Data entries
----------------

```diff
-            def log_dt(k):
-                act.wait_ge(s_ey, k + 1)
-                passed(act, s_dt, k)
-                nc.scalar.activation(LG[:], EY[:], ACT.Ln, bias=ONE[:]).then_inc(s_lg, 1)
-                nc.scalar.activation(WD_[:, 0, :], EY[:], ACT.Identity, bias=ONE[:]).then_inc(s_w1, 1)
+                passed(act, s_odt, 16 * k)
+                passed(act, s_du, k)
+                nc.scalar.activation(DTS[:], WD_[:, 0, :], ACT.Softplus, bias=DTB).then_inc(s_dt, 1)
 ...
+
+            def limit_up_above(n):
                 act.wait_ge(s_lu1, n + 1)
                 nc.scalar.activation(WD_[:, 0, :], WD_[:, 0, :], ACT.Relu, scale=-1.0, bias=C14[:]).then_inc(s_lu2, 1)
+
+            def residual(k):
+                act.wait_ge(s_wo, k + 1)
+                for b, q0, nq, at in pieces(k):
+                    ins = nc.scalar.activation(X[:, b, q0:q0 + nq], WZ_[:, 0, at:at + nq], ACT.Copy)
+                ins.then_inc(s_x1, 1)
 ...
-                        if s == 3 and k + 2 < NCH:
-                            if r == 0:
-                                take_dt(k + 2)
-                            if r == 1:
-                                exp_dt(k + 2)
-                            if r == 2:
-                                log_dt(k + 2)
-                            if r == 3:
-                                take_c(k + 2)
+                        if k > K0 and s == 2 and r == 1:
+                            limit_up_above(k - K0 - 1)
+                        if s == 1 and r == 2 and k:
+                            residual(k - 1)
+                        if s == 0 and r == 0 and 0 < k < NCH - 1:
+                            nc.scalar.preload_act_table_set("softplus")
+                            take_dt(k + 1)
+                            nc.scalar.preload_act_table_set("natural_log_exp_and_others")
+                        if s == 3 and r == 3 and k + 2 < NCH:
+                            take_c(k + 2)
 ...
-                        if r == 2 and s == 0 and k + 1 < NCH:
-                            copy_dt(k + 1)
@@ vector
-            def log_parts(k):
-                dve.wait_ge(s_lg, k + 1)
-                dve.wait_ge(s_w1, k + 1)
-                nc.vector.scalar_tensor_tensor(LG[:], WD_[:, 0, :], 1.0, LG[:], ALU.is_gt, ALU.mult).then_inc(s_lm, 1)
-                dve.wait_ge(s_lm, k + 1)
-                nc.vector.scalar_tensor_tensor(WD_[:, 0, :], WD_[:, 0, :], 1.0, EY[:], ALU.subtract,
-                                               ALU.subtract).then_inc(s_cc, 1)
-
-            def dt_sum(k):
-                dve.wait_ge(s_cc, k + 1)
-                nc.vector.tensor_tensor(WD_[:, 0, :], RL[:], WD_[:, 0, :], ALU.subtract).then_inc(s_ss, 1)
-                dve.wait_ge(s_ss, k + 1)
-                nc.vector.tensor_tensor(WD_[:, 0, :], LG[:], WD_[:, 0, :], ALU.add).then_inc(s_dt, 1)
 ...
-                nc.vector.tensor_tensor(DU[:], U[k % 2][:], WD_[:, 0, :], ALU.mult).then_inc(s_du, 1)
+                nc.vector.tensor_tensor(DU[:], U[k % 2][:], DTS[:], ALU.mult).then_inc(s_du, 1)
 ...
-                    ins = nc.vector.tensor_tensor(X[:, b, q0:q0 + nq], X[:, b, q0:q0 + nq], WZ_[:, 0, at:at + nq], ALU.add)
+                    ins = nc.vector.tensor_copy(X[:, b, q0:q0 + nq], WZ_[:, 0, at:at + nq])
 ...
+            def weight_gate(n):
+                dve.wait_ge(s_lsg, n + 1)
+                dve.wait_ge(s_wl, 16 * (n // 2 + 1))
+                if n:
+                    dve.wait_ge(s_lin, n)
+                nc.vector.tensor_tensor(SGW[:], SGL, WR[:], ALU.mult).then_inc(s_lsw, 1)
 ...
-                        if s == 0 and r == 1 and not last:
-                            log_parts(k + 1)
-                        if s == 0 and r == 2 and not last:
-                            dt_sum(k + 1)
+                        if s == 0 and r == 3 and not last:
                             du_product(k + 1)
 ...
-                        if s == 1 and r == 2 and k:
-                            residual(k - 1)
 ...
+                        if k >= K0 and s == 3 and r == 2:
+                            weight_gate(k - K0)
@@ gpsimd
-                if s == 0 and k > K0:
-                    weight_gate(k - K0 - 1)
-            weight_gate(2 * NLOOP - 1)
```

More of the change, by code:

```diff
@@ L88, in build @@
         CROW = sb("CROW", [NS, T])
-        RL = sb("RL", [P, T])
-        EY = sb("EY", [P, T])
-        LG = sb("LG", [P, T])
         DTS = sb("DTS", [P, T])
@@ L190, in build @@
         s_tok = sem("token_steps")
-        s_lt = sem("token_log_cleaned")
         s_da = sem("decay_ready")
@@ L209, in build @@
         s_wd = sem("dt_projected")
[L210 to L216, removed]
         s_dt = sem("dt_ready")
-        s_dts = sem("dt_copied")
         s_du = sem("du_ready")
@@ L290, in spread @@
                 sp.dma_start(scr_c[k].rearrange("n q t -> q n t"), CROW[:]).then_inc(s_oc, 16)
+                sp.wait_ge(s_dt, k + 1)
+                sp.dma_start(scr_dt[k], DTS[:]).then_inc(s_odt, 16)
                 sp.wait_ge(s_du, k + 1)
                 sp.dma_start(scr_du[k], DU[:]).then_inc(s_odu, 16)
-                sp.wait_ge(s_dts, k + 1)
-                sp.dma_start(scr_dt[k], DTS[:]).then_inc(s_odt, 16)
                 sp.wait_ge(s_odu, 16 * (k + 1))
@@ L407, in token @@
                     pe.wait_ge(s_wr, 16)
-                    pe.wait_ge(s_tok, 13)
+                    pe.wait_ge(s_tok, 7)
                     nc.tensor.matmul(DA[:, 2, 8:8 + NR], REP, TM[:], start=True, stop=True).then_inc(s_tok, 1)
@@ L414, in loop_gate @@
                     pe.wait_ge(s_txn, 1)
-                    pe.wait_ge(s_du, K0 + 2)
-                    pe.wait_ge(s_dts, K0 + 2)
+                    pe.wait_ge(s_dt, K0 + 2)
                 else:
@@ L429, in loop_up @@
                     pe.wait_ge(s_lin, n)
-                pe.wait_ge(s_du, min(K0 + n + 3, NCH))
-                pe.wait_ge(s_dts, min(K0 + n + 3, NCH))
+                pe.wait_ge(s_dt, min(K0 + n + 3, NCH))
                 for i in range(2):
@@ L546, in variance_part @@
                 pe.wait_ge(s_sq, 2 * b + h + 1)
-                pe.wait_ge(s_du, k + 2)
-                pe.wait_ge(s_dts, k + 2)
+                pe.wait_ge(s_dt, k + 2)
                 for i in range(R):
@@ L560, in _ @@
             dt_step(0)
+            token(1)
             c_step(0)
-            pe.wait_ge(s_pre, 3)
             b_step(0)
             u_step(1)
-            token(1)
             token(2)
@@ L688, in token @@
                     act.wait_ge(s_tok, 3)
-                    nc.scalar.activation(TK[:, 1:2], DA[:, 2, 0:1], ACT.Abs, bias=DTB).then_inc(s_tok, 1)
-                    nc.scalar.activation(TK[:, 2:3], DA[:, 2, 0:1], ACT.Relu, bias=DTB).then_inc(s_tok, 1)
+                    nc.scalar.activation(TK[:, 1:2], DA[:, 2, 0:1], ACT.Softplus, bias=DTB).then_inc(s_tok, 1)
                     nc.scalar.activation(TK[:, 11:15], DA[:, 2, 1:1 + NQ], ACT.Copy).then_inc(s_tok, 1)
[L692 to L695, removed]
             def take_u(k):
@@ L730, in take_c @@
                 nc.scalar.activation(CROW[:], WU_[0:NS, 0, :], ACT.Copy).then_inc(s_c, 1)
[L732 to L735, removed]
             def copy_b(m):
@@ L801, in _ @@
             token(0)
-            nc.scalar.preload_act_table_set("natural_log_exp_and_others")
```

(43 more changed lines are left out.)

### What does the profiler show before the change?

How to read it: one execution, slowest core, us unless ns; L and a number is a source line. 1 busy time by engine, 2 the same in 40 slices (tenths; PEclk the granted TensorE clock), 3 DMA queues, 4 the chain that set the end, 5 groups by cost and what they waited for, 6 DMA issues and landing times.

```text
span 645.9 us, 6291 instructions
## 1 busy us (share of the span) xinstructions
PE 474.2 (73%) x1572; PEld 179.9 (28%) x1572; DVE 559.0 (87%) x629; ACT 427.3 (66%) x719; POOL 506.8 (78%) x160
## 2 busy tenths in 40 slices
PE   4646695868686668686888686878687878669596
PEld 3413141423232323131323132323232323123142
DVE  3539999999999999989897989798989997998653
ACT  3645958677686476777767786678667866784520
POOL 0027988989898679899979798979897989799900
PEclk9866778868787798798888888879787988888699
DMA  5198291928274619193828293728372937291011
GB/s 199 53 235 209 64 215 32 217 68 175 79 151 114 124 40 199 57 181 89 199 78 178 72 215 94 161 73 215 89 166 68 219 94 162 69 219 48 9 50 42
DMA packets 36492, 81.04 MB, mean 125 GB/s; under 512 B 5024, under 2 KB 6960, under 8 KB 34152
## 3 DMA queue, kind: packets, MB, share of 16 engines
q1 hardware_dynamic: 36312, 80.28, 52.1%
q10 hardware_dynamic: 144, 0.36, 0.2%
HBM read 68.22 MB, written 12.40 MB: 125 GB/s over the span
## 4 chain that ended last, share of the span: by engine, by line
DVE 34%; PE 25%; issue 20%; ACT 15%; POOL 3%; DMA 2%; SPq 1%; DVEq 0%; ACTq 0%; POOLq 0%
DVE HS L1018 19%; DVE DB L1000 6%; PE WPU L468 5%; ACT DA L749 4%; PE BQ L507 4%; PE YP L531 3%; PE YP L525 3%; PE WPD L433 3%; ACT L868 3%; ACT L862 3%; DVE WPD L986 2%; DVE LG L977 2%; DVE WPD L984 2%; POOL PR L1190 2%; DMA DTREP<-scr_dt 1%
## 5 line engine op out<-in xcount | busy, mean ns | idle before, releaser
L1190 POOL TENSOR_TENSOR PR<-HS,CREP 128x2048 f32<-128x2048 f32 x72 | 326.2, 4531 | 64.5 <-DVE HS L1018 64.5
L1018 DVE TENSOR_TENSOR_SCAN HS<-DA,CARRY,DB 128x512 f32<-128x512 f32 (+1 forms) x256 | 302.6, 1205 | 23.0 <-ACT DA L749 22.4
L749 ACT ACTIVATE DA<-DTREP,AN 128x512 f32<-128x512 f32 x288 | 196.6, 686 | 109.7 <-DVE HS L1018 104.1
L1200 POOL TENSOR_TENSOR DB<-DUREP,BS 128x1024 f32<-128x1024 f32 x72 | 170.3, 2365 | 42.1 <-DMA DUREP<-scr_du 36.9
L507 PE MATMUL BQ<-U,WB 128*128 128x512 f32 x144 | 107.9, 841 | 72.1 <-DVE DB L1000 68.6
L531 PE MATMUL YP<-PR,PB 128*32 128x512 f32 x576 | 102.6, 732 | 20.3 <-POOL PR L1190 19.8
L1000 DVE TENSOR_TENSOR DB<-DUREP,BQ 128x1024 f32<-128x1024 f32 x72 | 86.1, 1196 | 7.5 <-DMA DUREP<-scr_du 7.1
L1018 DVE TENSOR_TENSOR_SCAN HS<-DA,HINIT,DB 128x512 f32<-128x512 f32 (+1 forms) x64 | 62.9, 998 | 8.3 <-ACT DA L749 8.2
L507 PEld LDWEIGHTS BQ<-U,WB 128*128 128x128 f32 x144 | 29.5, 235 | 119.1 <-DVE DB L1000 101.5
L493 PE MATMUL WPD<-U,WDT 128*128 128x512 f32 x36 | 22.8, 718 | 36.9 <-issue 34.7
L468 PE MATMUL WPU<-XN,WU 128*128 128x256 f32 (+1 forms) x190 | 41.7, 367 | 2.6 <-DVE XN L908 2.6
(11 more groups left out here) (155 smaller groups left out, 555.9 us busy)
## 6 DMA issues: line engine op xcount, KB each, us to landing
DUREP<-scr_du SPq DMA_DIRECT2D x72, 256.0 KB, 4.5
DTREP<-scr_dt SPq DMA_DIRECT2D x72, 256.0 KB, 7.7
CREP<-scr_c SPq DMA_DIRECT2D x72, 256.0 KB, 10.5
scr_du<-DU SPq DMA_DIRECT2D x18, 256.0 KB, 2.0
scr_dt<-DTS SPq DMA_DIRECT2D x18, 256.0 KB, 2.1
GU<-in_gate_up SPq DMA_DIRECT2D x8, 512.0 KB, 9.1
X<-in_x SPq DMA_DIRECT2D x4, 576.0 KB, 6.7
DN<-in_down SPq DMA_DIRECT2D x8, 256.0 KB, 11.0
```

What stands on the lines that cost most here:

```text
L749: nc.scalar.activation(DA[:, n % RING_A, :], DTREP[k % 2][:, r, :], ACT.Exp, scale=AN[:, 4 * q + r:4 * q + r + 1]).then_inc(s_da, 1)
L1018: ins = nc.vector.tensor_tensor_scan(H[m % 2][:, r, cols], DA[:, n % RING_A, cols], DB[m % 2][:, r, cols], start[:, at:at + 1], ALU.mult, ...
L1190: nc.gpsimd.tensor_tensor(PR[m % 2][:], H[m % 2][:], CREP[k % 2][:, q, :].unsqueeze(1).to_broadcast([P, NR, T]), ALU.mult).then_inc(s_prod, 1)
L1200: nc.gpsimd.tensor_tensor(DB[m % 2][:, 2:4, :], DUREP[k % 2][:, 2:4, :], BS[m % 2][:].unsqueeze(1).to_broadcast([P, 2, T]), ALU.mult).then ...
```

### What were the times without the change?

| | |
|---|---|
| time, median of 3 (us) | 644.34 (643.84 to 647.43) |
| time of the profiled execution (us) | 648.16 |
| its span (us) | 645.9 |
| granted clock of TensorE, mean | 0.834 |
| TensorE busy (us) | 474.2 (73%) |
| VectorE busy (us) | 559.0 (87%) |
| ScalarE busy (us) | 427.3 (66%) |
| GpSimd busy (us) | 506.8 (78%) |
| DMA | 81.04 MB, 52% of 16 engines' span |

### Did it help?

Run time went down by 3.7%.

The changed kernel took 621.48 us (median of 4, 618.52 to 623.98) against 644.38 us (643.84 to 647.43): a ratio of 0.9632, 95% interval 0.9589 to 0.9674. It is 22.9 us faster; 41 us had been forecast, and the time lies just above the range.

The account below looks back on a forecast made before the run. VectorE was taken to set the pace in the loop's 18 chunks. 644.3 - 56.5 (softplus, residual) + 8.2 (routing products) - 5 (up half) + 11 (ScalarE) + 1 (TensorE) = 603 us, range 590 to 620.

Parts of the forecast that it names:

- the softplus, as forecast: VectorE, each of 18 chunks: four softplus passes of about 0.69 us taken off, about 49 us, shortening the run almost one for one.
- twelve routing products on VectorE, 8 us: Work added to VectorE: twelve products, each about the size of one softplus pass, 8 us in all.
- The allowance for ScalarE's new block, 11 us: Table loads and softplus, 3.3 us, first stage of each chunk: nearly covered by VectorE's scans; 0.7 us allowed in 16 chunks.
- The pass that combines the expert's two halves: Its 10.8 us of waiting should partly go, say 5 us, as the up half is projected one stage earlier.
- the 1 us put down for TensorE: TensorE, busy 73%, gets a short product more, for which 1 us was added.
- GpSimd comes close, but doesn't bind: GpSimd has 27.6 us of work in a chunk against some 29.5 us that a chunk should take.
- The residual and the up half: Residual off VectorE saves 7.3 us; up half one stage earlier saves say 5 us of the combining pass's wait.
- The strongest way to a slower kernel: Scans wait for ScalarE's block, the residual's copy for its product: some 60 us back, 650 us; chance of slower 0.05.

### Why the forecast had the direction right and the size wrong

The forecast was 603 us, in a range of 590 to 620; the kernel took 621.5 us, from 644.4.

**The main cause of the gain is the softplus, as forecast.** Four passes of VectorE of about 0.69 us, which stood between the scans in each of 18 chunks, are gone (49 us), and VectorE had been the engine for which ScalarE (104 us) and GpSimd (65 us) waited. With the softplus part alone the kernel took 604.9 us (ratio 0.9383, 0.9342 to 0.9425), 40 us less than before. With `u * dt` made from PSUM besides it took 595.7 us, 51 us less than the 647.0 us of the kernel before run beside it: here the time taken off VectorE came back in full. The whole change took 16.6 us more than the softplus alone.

----------------

### TO DO
In the records above, find every line with the word "removed" and copy it.

### PROBLEM SOLUTION
[L210 to L216, removed]
[L692 to L695, removed]
[L732 to L735, removed]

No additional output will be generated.